With suitable protection, the logs show the following:
{noformat}
[Sep 29 03:30:57] ERROR[8069]: res_pjsip.c:2190 ast_sip_create_dialog_uas: Could not create dialog with endpoint 2001. Invalid URI (PJSIP_EINVALIDURI)
[Sep 29 03:30:57] WARNING[8069]: res_pjsip_pubsub.c:1252 create_subscription_tree: Unable to create dialog for SIP subscription
[Sep 29 03:30:57] ERROR[8069]: res_pjsip_pubsub.c:1366 subscription_persistence_recreate: FAILED to re-create subscription
{noformat}

h1. Crash Location Number Two

This one occurred less frequently, but with the same error condition: the PJSIP stack refused to create the subscription. More interestingly, however, is that this subscription did 'exist', but did not have a 'root' for the tree.
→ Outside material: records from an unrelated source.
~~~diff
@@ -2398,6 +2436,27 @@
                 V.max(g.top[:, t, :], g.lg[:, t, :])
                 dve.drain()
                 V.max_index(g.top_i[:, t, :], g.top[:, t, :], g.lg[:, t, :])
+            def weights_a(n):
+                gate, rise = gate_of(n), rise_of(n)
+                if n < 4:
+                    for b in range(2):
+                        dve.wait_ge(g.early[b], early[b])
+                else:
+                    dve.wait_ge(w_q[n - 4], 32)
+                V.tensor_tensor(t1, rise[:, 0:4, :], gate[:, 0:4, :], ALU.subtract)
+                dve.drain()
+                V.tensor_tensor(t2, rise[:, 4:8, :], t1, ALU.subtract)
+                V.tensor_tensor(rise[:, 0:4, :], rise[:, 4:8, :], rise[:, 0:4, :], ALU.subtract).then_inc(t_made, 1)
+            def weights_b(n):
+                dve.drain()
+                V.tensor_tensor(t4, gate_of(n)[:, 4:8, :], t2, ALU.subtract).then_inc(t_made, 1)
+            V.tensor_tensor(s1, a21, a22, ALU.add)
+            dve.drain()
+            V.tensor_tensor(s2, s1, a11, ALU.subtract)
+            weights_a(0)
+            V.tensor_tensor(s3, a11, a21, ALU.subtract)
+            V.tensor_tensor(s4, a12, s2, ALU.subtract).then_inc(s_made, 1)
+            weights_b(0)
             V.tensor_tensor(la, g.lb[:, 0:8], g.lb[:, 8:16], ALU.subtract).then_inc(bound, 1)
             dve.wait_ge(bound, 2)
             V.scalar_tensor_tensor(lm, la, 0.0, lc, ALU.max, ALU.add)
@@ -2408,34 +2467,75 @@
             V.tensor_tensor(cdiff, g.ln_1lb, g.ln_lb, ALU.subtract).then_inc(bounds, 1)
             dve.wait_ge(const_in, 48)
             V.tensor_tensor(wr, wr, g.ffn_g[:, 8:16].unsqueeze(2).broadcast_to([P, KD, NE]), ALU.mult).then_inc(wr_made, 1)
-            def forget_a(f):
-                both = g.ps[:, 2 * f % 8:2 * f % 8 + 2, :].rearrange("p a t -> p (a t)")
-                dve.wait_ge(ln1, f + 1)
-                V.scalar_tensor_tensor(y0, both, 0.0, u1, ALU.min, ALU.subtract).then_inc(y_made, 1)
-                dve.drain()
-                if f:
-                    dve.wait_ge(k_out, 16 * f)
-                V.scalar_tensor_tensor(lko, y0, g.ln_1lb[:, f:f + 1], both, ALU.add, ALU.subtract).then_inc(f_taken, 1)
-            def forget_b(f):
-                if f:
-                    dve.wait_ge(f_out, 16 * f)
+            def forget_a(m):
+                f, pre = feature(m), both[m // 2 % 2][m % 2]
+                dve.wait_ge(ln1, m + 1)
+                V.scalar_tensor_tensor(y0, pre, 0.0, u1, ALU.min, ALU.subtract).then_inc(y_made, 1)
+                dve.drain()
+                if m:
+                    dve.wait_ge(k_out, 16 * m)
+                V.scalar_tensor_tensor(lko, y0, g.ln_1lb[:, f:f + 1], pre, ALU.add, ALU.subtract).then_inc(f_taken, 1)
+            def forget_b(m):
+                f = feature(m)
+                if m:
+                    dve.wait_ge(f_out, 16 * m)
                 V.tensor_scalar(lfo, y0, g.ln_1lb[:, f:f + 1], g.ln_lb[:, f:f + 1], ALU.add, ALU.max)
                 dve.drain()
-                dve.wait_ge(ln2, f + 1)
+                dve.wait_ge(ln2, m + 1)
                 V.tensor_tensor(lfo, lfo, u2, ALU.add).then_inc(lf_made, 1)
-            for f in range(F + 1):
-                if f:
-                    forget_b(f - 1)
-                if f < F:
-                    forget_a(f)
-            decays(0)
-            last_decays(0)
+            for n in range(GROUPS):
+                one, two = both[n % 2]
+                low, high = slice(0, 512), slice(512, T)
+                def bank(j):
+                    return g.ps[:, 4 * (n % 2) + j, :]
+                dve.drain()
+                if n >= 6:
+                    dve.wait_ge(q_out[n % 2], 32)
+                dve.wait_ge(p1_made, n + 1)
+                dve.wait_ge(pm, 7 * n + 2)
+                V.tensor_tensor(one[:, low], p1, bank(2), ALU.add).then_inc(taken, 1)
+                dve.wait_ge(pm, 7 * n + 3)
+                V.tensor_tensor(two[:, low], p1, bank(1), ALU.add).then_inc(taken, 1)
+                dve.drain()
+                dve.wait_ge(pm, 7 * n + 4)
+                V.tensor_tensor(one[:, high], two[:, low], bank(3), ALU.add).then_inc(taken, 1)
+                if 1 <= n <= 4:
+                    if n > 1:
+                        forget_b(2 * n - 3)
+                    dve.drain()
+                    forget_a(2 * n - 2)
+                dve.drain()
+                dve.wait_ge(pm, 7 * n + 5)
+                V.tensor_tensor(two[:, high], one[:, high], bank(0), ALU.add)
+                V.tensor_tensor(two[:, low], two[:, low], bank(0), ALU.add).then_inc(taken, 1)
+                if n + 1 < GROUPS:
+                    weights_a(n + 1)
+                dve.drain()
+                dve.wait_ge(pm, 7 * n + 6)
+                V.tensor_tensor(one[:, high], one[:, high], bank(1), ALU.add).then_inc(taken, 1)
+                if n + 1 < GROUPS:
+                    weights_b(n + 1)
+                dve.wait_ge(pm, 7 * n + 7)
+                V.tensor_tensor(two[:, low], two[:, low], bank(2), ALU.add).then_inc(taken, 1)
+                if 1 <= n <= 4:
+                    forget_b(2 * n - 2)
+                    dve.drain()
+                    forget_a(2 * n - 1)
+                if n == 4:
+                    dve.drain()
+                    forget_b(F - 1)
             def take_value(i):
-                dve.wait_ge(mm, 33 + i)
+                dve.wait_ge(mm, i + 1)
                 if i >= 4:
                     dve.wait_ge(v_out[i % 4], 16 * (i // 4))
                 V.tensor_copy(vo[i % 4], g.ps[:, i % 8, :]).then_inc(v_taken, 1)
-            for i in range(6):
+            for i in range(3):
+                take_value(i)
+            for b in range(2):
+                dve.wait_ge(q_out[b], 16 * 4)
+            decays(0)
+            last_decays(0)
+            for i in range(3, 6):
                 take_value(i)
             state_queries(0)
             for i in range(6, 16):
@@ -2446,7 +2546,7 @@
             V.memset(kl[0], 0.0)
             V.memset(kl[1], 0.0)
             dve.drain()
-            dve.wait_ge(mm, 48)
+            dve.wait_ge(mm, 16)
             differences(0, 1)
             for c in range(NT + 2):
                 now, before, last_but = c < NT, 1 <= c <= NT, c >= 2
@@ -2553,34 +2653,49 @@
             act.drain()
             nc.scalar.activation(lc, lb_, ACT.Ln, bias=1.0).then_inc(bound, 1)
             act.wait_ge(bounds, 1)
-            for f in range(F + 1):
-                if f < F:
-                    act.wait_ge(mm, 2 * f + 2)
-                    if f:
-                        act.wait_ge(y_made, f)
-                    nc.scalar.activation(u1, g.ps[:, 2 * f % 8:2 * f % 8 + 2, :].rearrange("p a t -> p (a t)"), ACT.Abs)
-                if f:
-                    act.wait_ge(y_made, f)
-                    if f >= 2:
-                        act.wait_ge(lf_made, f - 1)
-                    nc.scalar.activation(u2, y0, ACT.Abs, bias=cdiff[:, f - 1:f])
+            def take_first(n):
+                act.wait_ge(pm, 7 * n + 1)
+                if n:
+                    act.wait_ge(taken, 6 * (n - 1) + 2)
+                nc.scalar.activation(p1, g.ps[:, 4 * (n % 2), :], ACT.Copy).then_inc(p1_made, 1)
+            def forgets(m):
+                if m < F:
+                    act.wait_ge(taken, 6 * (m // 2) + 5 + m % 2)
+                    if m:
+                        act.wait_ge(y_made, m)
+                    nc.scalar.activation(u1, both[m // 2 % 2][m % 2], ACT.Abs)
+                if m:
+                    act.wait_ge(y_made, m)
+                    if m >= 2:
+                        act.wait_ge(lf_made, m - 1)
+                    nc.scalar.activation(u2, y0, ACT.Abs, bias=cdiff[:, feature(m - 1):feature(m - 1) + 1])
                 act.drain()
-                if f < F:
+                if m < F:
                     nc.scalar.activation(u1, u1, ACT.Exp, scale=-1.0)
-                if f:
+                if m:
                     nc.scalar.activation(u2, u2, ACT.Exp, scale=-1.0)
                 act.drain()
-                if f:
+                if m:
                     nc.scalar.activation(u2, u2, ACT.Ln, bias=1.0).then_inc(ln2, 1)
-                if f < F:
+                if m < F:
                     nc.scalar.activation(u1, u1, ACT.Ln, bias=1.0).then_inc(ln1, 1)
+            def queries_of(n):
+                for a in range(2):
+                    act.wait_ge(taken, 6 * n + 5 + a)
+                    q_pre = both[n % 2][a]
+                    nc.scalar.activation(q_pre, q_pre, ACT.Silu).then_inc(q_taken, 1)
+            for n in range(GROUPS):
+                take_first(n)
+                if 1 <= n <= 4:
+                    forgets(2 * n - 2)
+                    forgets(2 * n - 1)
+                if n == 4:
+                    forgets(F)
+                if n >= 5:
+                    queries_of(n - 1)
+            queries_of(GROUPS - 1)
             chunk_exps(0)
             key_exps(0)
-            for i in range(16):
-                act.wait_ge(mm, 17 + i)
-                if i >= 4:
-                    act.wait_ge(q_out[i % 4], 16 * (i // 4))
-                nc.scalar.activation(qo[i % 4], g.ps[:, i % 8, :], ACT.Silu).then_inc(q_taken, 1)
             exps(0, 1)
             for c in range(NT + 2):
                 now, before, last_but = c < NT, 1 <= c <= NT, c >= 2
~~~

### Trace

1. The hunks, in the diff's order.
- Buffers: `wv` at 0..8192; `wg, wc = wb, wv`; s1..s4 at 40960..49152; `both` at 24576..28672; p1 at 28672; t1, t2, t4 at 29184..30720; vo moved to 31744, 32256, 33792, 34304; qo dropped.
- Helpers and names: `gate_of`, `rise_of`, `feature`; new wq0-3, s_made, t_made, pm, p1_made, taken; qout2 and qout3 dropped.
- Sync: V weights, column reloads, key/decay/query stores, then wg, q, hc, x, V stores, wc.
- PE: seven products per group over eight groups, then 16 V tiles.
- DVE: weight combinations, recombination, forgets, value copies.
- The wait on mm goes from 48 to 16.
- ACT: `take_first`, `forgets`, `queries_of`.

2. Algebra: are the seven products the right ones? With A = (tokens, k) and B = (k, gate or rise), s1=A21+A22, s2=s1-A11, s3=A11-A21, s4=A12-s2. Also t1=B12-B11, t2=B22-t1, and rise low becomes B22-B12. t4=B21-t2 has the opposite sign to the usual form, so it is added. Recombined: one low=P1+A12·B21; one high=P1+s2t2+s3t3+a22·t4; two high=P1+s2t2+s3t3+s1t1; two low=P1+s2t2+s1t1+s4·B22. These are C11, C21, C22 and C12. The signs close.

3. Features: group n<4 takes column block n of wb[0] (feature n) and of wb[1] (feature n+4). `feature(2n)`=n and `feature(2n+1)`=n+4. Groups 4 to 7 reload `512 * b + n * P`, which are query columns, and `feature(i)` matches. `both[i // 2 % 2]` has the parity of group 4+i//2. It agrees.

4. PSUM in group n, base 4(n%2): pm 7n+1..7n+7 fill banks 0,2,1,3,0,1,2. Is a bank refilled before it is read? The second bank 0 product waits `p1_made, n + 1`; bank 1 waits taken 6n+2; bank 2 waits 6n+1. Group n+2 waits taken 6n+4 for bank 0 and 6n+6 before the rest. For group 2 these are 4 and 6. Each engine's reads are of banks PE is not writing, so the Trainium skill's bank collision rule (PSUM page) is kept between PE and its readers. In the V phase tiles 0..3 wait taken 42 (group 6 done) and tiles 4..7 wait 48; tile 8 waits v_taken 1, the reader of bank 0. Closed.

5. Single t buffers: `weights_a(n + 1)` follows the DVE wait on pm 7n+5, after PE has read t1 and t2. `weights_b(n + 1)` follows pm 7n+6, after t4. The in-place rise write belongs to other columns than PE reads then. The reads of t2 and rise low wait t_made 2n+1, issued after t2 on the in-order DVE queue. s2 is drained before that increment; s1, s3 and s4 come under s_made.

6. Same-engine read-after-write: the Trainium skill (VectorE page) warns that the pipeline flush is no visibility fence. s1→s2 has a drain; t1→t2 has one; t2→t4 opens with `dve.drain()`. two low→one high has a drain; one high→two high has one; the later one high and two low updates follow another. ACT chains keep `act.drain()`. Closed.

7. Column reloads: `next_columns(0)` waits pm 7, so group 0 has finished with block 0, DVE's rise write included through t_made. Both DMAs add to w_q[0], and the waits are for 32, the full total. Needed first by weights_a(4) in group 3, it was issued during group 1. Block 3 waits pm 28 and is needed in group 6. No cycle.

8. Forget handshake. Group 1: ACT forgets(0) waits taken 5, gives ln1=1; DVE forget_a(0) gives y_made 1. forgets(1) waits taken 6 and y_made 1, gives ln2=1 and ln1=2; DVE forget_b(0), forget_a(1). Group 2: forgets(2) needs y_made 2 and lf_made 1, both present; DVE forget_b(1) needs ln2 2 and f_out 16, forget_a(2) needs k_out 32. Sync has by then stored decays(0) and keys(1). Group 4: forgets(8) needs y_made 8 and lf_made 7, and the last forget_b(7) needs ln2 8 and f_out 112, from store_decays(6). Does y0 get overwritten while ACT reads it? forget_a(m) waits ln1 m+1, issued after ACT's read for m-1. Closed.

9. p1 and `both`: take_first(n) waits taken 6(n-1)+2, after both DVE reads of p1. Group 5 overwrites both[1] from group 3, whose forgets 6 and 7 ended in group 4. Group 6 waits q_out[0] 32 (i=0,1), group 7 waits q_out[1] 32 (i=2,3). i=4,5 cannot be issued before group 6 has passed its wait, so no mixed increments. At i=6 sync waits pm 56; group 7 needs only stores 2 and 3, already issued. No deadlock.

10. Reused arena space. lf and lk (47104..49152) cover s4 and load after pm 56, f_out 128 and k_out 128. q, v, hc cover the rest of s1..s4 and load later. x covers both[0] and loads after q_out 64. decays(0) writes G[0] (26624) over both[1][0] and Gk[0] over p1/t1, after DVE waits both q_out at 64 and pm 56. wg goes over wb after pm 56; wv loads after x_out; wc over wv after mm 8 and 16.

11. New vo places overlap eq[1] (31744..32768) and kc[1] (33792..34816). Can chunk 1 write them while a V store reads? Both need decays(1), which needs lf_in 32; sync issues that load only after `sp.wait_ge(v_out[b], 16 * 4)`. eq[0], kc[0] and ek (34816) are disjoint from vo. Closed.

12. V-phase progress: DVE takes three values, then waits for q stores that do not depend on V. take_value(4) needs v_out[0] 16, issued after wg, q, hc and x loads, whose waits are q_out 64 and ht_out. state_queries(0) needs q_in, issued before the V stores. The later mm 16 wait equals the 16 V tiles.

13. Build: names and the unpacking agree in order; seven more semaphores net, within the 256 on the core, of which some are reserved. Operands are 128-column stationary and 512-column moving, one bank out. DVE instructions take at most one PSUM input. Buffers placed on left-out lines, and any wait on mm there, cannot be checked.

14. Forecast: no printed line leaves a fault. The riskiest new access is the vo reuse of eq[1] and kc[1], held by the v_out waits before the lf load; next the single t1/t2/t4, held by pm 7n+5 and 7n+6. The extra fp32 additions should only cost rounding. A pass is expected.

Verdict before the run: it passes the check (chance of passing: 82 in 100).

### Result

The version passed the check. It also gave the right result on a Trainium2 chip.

This also caused a crash in {{res_pjsip_pubsub}}. I didn't manage to get a backtrace for that, but the attached patch shows where the subscription managed to exist but not have the root to the tree. The JSON in the database on this issue was used for this problem.
Comments:By: Matt Jordan (mjordan) 2014-09-29 14:55:10.337-0500

Note that this issue was found at SIPit.